I’m trying to figure out the discretization of the Heston model. In the choice of dt ...

There exists many discretization schemes that could be implemented to simulate a system of stochastic differential equations (SDEs), such as the Heston model. One of them is the EulerMaruyama scheme, which has a $\frac{1}{2}$ strong order or $1$ weak order of convergence. I believe you are referring to this particular scheme.

The Heston model is given by:

\begin{aligned} dS(t) &= r \cdot S(t) \cdot dt + \sqrt{v(t)} \cdot S(t) \cdot dW(t), \\ dv(t) &= \kappa \cdot \left( \theta - v(t) \right) \cdot dt + \sqrt{v(t)} \cdot dZ(t) \end{aligned}

with:

\begin{aligned} S(0) &= S_0, \\ v(0) &= v_0, \\ \langle dW(t), dZ(t) \rangle &= \rho \cdot dt. \end{aligned}

It is important to note that this system of SDEs has actually non-diagonal noise, since diffusion of the stock price dynamics has a non-null derivative with respect to the variance $v(t)$. This has an important impact in which discretization schemes can be applied. Fortunately, the EulerMaruyama is still aplicable in systems with non-diagonal noise. On the contrary, the EulerMaruyama may need more simulation paths and smaller $dt$ than other schemes in order to achieve convergence when pricing an option. I would recommend reading "Numerical Solution of Stochastic Differential Equations" from Kloeden and Platen to get more insight about the discretization schemes for SDEs.

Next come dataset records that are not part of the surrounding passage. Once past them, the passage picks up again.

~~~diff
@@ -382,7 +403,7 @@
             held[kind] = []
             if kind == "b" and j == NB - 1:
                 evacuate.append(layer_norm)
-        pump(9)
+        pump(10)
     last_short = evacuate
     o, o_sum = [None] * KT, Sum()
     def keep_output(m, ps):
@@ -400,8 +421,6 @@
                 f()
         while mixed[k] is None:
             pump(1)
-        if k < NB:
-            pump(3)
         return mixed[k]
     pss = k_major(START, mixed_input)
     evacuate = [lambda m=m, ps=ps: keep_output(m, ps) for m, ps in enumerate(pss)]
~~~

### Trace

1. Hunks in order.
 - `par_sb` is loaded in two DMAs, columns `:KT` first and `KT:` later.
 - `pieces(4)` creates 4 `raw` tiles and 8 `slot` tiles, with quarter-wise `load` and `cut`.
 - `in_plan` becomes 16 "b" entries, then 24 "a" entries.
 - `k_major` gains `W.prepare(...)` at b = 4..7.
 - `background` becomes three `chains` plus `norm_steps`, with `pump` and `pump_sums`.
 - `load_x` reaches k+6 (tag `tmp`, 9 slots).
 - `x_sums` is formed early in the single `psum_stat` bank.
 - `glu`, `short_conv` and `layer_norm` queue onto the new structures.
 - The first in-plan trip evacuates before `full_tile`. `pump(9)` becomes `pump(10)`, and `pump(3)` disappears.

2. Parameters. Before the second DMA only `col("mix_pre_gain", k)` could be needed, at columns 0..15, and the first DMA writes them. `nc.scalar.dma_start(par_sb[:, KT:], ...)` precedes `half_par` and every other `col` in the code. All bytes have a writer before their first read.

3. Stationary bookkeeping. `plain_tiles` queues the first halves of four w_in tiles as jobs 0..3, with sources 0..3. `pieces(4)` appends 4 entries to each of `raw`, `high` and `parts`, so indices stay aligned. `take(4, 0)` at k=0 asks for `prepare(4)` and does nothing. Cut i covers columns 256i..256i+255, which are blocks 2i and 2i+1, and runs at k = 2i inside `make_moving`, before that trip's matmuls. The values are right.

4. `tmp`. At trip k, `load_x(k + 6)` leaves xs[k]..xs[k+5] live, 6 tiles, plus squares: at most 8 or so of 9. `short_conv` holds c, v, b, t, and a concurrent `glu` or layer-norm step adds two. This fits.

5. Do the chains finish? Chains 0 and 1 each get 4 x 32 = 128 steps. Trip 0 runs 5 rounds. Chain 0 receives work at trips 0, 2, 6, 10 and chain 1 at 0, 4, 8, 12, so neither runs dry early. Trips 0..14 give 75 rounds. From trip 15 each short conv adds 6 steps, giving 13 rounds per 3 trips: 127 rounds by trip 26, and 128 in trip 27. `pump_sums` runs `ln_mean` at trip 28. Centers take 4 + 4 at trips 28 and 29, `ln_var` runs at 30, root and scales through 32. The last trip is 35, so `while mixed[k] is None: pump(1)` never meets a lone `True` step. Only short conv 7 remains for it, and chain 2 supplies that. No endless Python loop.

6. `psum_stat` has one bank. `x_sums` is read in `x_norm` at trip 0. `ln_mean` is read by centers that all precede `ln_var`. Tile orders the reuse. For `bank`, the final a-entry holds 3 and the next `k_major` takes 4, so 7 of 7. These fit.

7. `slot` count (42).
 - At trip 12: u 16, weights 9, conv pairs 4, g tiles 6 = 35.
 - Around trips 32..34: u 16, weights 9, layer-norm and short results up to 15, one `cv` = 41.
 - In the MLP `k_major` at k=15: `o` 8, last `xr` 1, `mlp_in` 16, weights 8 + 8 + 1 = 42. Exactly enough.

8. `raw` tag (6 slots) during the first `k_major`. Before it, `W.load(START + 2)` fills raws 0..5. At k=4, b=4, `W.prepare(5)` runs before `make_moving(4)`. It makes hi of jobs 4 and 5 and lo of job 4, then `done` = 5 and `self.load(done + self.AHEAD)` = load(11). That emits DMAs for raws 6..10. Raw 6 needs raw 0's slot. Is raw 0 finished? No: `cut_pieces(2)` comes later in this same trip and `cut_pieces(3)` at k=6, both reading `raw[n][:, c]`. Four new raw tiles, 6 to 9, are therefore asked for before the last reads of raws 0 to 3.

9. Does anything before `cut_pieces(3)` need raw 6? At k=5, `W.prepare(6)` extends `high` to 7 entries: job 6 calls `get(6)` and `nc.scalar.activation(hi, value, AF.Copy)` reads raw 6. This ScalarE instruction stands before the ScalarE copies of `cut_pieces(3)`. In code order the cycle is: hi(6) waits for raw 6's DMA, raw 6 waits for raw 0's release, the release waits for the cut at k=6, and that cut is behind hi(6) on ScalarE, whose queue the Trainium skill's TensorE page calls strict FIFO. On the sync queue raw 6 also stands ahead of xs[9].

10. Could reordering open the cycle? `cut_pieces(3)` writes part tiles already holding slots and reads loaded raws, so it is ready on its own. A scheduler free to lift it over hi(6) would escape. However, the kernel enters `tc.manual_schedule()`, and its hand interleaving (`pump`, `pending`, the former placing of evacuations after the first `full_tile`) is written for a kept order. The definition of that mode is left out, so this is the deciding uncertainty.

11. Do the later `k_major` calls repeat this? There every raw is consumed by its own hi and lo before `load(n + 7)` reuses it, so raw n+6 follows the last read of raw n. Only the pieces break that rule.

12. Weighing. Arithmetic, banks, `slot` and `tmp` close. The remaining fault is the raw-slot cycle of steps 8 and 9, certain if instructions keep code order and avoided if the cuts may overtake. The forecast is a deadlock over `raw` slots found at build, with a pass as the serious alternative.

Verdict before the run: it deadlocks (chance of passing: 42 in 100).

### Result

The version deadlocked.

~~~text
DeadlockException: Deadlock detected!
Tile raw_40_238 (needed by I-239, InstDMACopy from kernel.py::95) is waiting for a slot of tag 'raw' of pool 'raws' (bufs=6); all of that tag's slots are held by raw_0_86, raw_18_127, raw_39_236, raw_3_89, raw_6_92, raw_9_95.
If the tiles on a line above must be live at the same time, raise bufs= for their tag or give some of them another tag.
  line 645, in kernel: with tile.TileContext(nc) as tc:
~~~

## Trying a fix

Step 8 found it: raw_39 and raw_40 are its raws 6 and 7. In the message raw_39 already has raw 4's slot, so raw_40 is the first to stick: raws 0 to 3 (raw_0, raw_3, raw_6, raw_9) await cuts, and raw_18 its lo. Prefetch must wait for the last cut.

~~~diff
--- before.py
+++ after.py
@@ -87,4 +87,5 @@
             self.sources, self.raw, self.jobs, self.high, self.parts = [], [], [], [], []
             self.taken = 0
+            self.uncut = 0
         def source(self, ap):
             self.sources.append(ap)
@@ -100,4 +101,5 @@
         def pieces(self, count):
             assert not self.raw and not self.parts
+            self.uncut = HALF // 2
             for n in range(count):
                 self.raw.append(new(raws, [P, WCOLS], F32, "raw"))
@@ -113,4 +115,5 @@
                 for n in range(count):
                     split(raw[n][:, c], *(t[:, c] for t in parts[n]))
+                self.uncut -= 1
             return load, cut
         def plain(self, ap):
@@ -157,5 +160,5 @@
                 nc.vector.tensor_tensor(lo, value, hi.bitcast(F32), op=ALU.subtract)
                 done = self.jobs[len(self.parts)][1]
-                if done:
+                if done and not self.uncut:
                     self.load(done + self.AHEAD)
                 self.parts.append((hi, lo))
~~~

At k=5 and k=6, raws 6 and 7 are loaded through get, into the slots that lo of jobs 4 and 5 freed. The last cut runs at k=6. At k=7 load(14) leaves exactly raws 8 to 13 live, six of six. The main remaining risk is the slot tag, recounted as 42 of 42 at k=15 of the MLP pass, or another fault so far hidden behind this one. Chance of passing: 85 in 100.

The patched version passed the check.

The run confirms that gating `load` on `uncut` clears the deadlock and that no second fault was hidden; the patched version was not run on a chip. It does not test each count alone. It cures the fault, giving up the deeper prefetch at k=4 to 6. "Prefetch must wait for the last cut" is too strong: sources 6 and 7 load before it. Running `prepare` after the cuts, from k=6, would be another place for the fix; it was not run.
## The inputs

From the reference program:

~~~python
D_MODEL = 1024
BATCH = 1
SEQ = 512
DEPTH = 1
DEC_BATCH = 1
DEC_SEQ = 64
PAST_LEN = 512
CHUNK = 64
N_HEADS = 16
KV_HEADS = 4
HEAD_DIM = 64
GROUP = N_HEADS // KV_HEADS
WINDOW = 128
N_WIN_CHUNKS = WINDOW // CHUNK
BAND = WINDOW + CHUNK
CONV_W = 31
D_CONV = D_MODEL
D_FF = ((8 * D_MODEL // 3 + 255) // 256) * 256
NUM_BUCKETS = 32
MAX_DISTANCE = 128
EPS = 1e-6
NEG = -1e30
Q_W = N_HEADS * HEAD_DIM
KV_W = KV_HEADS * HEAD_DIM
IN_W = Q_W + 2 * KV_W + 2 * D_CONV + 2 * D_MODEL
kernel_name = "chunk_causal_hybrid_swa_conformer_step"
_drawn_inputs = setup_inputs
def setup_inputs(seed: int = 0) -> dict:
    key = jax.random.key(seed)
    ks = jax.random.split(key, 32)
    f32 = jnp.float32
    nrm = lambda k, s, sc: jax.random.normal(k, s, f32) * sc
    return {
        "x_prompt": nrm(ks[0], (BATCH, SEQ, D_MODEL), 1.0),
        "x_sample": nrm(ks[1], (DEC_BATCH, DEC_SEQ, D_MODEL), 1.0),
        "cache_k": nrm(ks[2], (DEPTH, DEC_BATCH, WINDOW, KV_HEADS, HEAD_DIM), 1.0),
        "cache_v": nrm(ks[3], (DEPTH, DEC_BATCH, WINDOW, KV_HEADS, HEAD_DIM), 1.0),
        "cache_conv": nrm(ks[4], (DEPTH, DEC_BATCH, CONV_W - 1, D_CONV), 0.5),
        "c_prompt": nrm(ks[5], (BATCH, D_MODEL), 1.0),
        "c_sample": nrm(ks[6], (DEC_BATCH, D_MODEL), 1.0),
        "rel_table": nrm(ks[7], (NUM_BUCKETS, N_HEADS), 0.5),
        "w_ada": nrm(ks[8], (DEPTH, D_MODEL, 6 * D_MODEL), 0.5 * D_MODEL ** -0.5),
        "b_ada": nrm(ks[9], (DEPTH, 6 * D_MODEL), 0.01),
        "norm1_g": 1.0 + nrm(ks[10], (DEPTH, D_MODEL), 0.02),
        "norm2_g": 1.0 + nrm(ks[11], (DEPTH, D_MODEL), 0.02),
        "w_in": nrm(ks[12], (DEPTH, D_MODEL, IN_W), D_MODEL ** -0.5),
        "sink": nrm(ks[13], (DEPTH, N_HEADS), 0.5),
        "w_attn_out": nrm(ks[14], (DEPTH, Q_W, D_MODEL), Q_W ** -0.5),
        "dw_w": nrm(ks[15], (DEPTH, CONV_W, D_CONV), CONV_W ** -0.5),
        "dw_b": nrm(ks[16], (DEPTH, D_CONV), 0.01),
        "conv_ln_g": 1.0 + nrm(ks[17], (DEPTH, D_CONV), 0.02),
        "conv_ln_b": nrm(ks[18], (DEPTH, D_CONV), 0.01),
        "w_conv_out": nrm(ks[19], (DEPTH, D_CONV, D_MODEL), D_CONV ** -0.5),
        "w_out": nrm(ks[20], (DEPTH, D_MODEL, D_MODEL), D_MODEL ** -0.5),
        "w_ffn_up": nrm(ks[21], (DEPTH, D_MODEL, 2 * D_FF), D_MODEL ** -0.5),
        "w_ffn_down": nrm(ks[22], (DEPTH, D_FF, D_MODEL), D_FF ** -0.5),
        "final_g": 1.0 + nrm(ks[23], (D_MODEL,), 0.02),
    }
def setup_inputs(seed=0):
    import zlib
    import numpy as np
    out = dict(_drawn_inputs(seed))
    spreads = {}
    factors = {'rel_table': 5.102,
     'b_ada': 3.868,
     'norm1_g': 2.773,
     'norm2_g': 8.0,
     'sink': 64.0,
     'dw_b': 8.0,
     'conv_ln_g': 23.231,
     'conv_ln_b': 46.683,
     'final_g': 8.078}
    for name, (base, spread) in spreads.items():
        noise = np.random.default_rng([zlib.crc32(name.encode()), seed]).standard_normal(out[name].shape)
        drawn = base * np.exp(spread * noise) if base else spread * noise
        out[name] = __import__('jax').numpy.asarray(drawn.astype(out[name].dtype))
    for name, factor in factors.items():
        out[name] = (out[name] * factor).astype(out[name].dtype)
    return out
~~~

Would it not just be 1/n where n is the number time steps?

Yes, of course: if n is the number of steps per year, you can either specify n and compute dt or specify dt and compute n. The problem is different: which n or dt should I select for my simulation?

In my opinion, the best way to figure out this is by conducting an analysis of the following aspects:

  1. For a System of SDEs with analytical solution, which $dt$ and $N$ (number of trajectories or paths) should I use in order to achieve convergence.

  2. You can compute the price of a derivative numerically (varying $dt$ and $N$) and analytically and check when you achieve convergence (the frontier of convergence).

  3. Check the cost-benefit of increasing trials, diminishing the time step and their consequences on the computational time.

Many other tests can be included, these are just a couple of them. Also, there are discretization schemes that use adaptive time steps! You can think about them by making a comparison with ODE solvers with adaptive time steps.

Hope it helps!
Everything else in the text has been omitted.